WEEK 6.A

CLASS NOTES

Sound design, production design and non-fiction, story and meaning are all linked with CHANGE.
The importance of change, we notice when something as changes and conflict.
With sound textures- people start tuning, so we need an aural change for story and meaning to shift for realisation, for a message.

Friction between to spaces.

Framework, like a song, start, you deviate and then you come back to it.

Orchestration:
the ensemble you are working with, the ‘voices’ and ‘instruments’

-how is the story shared between the instruments (Just another fish story- overlapping, who carries what part)

Timbre:
The tone colour
-inflections of voice, movements, location, mediation, tone of the voice

Sonic density:
Describes how thick or sparse the sound is. Can’t change loud to soft but you can change the feel- great substitute
Shifting these densities create movement and change, rise in tension, confusion, activity follows a build in sonic density

Texture:
preset of sonic density
Polyphony: many voices- all voices are equal
Monophony: single naked voice
homophony and monody: voice and accompaniment- slave to the voice, secondary
Counterpoint and trio: two or three equal voices, bouncing off eachother, equal in dominance (voice talking to sound effect, instrument, not two voices necessarily like in an interview-duo)

Range:
Distance between the lowest sound that we hear and the highest sound that we hear
wide range makes things feel big and shifting range give a sense of rising and falling
Frequencies- giving each ‘voice’ a place

Articulation and Decay
Describes the way a sound starts and ends

Rhythm and Pace

Sonic Frame Work-
What are the central sounds, what is the focus of your work, what are the key character roles, what is possible/impossible?- voice from the past, we know to accept it.

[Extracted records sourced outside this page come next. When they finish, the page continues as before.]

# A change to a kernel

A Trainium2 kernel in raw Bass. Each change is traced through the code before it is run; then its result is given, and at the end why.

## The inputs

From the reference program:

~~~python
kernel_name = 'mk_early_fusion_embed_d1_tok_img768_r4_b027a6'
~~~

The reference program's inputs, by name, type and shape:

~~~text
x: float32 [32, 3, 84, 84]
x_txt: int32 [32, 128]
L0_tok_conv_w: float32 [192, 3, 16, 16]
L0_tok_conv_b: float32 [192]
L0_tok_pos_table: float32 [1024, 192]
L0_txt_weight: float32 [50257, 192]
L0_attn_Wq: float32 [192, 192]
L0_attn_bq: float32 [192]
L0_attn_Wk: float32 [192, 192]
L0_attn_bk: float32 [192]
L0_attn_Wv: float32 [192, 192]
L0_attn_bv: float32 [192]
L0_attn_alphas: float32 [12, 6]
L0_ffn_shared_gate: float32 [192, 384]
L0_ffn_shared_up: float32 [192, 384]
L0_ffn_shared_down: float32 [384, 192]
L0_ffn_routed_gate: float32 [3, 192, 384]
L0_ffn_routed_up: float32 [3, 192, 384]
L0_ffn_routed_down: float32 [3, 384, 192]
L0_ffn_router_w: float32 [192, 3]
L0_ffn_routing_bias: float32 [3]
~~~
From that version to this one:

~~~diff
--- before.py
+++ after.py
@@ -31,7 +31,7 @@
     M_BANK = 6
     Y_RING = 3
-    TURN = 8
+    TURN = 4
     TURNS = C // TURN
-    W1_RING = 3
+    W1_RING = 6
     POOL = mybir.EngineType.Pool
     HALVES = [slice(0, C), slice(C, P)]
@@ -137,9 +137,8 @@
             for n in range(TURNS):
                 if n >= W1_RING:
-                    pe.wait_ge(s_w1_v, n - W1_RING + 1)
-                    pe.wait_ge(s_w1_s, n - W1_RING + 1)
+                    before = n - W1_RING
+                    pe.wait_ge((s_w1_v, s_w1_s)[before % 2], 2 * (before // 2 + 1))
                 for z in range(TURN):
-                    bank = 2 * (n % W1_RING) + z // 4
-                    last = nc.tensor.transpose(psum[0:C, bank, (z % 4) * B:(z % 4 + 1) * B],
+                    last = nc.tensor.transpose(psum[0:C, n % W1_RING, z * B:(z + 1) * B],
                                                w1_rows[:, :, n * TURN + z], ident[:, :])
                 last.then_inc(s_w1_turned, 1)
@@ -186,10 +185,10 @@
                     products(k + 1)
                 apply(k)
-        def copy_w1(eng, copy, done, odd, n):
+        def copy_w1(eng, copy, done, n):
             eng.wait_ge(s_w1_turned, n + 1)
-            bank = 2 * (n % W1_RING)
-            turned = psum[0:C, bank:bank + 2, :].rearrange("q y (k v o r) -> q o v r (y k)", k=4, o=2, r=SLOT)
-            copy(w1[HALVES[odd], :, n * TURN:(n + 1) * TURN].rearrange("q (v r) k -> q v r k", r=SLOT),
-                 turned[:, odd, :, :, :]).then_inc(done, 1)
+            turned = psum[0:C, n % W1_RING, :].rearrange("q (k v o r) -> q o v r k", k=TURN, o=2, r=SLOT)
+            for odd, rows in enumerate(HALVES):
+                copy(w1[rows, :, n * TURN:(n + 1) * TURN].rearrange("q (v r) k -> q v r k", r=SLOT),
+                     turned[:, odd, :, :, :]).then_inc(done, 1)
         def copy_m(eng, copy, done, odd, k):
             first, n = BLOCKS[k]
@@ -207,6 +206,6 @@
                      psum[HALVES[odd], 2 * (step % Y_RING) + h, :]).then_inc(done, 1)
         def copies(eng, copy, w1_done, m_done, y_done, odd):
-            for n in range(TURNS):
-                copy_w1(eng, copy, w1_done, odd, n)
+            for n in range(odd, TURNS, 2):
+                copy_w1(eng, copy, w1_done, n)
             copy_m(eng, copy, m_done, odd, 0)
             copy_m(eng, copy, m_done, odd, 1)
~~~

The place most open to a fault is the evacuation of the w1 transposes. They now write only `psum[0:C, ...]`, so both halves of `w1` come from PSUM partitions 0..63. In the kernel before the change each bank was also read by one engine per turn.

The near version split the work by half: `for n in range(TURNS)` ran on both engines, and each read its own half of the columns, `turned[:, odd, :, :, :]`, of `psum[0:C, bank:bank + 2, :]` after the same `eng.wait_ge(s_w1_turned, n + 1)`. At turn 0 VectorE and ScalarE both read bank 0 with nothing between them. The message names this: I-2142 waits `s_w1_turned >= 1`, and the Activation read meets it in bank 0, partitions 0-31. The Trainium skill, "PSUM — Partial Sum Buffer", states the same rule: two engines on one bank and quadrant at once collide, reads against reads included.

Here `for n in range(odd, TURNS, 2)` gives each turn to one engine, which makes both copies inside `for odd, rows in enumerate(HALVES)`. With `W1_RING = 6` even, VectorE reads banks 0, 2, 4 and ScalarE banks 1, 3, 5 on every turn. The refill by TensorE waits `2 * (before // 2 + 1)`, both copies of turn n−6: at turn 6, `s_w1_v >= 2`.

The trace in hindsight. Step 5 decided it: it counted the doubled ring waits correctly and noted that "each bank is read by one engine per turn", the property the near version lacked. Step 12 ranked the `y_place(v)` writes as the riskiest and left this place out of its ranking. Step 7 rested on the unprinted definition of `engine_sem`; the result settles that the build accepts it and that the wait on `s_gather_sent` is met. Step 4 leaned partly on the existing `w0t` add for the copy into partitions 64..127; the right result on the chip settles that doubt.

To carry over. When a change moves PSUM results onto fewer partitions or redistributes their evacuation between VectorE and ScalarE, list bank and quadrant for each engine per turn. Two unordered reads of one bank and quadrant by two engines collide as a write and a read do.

Setting diegetic and non-diegetic elements

Phrasing- group material into meaningful chunks
writing- a clause, sentence, paragraph, section
cinema- beat, scene section, act

Transitions and Modulations
-material that separates the chunks and units
short montage, music break, break to location, sfx
-types of cuts
segue (one element stops, like a CUT in cinema)
Crossfade- overlaps as one element fades out and the next fades in
Fade- first element fades to silence before the next ones comes in

Theme and variation

Set up normality- a theme represents something (person, place, idea)- you vary it to indicate different inflections

Music- punctuation and structures
Don’t put it over everything- when it comes in and when it goes out
Music as a force for good- audio lecture in drive***
KB blog- finding music

Production Management

List of all the sounds, events and people you want to record
Be pushy and put yourself out there
Give yourself a contingency plan
A RECCI- listen to the sounds before you go record so you know exactly what you need on the day!!

Find the nub of the story which is the hardest part!

 

Listening:
Jad Abumrad -“Music: A force for good (and sometimes evil).”

I really liked this podcast, firstly because he didn’t go in saying “this is right, I’m right, this is what you need to do and if you don’t, you will fail at life”. It was more of a conversational style, as he spoke about the importance of music, and more importantly, the how what and why of music. When to use it, how to use it, what type to use etc…

It is something I have never really considered, I know music is a good “filler”, but with the example he gave for one of his peices for RadioLab for the fireflies. It was beautifully interweaved, came in at an appropriate time and did not take away from the story. Even with the narration. It lifted the piece and gave it a real softness. Just from a simple musical underscore.

“Music can lift a dreary voice or sink an entire piece, connect listeners to the emotional life of a story or leave them feeling manipulated – and pissed about it” – Jad Abumrad

– A really helpful piece to consider for the use of music.

 

Readings:

Kitchen Sisters (2010)- ‘Talking to Strangers’.

The Kitchen Sisters, who I became acquainted with their 1979 ‘Tupperware’ story (which I found highly amusing), tell of their relationship and how they can best orchestrate and interview.

They speak about getting over the hurdle of not knowing each other, which i find really hard as my fear of judgment gets in the way.

One sentence they say, and something I really truly believe in, is that everyone is sitting on an incredible story, and one, if documented for hours and hours- going down multiple paths and getting off track, could be a beautiful piece. This is what I am hoping to focus my major assignment on, this idea of just listening and letting an incredible story tell itself.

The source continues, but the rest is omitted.